> _DATA EXTRACTS_
_ _ _
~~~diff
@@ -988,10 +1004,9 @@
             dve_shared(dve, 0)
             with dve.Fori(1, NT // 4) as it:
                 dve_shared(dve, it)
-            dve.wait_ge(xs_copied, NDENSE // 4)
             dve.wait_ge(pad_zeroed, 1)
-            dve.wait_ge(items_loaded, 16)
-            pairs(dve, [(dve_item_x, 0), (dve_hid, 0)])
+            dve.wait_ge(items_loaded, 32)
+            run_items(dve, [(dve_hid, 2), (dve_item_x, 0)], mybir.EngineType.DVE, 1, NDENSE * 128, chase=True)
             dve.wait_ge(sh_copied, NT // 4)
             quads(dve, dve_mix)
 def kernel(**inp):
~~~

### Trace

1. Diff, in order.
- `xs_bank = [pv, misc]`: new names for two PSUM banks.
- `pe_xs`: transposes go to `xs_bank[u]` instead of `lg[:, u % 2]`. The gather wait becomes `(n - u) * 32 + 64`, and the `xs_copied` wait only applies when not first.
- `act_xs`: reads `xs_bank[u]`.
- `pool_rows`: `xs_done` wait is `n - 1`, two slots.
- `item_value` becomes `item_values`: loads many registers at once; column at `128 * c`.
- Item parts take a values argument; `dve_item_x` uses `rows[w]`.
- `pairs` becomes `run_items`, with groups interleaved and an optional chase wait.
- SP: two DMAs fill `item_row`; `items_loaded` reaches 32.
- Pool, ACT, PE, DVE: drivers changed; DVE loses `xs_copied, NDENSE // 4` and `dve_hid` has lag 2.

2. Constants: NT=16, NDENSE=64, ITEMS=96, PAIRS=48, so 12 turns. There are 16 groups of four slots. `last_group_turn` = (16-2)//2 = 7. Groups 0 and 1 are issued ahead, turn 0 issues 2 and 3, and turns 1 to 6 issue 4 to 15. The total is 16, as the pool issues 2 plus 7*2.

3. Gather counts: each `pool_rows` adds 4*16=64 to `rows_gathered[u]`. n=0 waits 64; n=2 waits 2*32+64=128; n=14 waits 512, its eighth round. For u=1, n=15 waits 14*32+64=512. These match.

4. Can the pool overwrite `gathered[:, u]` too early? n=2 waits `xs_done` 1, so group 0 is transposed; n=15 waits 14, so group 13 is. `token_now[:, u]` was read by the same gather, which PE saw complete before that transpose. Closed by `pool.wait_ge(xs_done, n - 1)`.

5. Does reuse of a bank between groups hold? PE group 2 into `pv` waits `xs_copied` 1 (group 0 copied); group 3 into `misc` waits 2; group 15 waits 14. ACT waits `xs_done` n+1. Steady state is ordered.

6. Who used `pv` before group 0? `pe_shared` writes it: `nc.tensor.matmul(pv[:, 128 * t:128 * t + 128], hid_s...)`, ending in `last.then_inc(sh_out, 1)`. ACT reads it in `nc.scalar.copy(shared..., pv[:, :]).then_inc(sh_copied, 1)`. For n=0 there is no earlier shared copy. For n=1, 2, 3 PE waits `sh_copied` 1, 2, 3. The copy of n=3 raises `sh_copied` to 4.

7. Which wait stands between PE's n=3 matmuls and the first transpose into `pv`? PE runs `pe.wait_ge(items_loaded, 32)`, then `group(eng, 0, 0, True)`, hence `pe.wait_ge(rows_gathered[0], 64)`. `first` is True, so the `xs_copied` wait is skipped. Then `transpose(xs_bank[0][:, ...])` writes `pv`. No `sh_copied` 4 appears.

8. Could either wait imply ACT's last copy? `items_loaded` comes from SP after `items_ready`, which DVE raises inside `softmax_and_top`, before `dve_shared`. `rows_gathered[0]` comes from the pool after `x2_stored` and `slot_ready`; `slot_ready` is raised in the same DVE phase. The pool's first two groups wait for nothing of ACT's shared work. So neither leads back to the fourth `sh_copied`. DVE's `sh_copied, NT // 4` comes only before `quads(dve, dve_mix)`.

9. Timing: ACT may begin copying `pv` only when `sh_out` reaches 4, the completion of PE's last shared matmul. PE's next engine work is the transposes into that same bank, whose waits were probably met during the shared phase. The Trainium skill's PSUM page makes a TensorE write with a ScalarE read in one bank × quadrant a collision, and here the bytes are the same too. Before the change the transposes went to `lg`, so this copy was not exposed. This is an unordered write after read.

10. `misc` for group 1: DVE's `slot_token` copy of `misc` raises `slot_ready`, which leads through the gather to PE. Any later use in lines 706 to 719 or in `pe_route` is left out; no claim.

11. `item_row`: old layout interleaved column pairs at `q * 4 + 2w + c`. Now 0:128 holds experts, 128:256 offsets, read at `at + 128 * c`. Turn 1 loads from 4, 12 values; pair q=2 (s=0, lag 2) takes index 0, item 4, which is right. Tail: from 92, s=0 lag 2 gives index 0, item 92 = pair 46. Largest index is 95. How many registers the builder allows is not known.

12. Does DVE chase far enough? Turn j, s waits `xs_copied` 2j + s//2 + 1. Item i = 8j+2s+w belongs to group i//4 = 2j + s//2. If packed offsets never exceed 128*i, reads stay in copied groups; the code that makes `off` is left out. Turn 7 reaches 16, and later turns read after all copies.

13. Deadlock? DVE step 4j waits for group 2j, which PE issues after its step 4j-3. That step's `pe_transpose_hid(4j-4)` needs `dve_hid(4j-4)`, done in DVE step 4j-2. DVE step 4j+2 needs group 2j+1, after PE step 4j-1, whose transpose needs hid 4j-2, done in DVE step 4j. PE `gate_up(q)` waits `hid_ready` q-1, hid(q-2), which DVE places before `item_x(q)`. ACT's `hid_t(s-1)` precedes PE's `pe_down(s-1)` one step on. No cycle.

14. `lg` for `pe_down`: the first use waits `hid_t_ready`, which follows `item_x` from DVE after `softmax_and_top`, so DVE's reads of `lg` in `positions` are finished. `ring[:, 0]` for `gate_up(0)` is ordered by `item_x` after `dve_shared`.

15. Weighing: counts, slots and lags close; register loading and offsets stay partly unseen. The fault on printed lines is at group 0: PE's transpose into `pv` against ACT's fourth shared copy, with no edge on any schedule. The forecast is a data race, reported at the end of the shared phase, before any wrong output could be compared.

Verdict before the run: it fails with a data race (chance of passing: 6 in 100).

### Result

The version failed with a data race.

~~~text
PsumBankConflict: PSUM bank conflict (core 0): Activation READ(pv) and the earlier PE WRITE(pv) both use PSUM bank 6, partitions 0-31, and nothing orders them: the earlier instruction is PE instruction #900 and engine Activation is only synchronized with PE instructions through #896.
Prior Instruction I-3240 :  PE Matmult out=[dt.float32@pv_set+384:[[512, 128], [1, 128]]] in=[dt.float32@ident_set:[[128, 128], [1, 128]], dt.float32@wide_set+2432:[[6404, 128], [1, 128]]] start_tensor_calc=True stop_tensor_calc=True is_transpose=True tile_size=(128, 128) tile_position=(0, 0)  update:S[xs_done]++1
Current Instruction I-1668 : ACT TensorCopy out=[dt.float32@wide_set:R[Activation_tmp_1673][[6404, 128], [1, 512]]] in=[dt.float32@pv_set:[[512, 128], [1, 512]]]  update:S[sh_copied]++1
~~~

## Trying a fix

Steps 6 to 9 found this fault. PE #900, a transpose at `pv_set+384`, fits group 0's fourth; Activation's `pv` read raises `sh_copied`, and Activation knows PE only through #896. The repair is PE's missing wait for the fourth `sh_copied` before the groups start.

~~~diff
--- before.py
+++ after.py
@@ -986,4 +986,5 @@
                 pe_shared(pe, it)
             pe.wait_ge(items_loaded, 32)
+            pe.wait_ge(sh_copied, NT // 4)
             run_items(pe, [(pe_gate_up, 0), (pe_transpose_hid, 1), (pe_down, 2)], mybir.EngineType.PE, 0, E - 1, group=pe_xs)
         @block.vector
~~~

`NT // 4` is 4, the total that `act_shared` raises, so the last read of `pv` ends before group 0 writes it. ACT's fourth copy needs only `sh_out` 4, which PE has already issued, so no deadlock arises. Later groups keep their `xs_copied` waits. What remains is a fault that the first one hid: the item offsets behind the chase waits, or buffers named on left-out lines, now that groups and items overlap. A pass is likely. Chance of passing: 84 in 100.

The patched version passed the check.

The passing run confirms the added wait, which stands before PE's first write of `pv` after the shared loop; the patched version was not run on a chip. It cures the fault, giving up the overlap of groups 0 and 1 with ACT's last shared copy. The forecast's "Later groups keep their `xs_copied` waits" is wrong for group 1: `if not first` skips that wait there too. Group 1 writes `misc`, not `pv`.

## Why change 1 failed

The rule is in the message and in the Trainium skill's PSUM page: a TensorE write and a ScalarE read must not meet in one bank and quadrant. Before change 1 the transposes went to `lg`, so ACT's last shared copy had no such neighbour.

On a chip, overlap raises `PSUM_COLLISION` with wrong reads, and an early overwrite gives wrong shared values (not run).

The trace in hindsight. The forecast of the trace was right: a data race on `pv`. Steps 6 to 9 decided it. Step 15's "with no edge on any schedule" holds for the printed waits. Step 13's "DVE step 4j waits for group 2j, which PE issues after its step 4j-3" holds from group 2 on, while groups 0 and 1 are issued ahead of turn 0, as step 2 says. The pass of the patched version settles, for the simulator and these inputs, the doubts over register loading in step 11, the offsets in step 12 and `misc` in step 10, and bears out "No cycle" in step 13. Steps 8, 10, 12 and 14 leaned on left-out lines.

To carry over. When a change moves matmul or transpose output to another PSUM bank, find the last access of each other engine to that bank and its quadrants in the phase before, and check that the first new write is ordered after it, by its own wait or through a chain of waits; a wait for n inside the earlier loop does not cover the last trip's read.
_ _ _
Extract from the listing above the lines between the line containing "loads many registers" and the line containing "5. Does reuse", keeping both of those lines. Output nothing else.

> _ANSWER TO THIS PROBLEM_
- `item_value` becomes `item_values`: loads many registers at once; column at `128 * c`.
- Item parts take a values argument; `dve_item_x` uses `rows[w]`.
- `pairs` becomes `run_items`, with groups interleaved and an optional chase wait.
- SP: two DMAs fill `item_row`; `items_loaded` reaches 32.
- Pool, ACT, PE, DVE: drivers changed; DVE loses `xs_copied, NDENSE // 4` and `dve_hid` has lag 2.

2. Constants: NT=16, NDENSE=64, ITEMS=96, PAIRS=48, so 12 turns. There are 16 groups of four slots. `last_group_turn` = (16-2)//2 = 7. Groups 0 and 1 are issued ahead, turn 0 issues 2 and 3, and turns 1 to 6 issue 4 to 15. The total is 16, as the pool issues 2 plus 7*2.

3. Gather counts: each `pool_rows` adds 4*16=64 to `rows_gathered[u]`. n=0 waits 64; n=2 waits 2*32+64=128; n=14 waits 512, its eighth round. For u=1, n=15 waits 14*32+64=512. These match.

4. Can the pool overwrite `gathered[:, u]` too early? n=2 waits `xs_done` 1, so group 0 is transposed; n=15 waits 14, so group 13 is. `token_now[:, u]` was read by the same gather, which PE saw complete before that transpose. Closed by `pool.wait_ge(xs_done, n - 1)`.

5. Does reuse of a bank between groups hold? PE group 2 into `pv` waits `xs_copied` 1 (group 0 copied); group 3 into `misc` waits 2; group 15 waits 14. ACT waits `xs_done` n+1. Steady state is ordered.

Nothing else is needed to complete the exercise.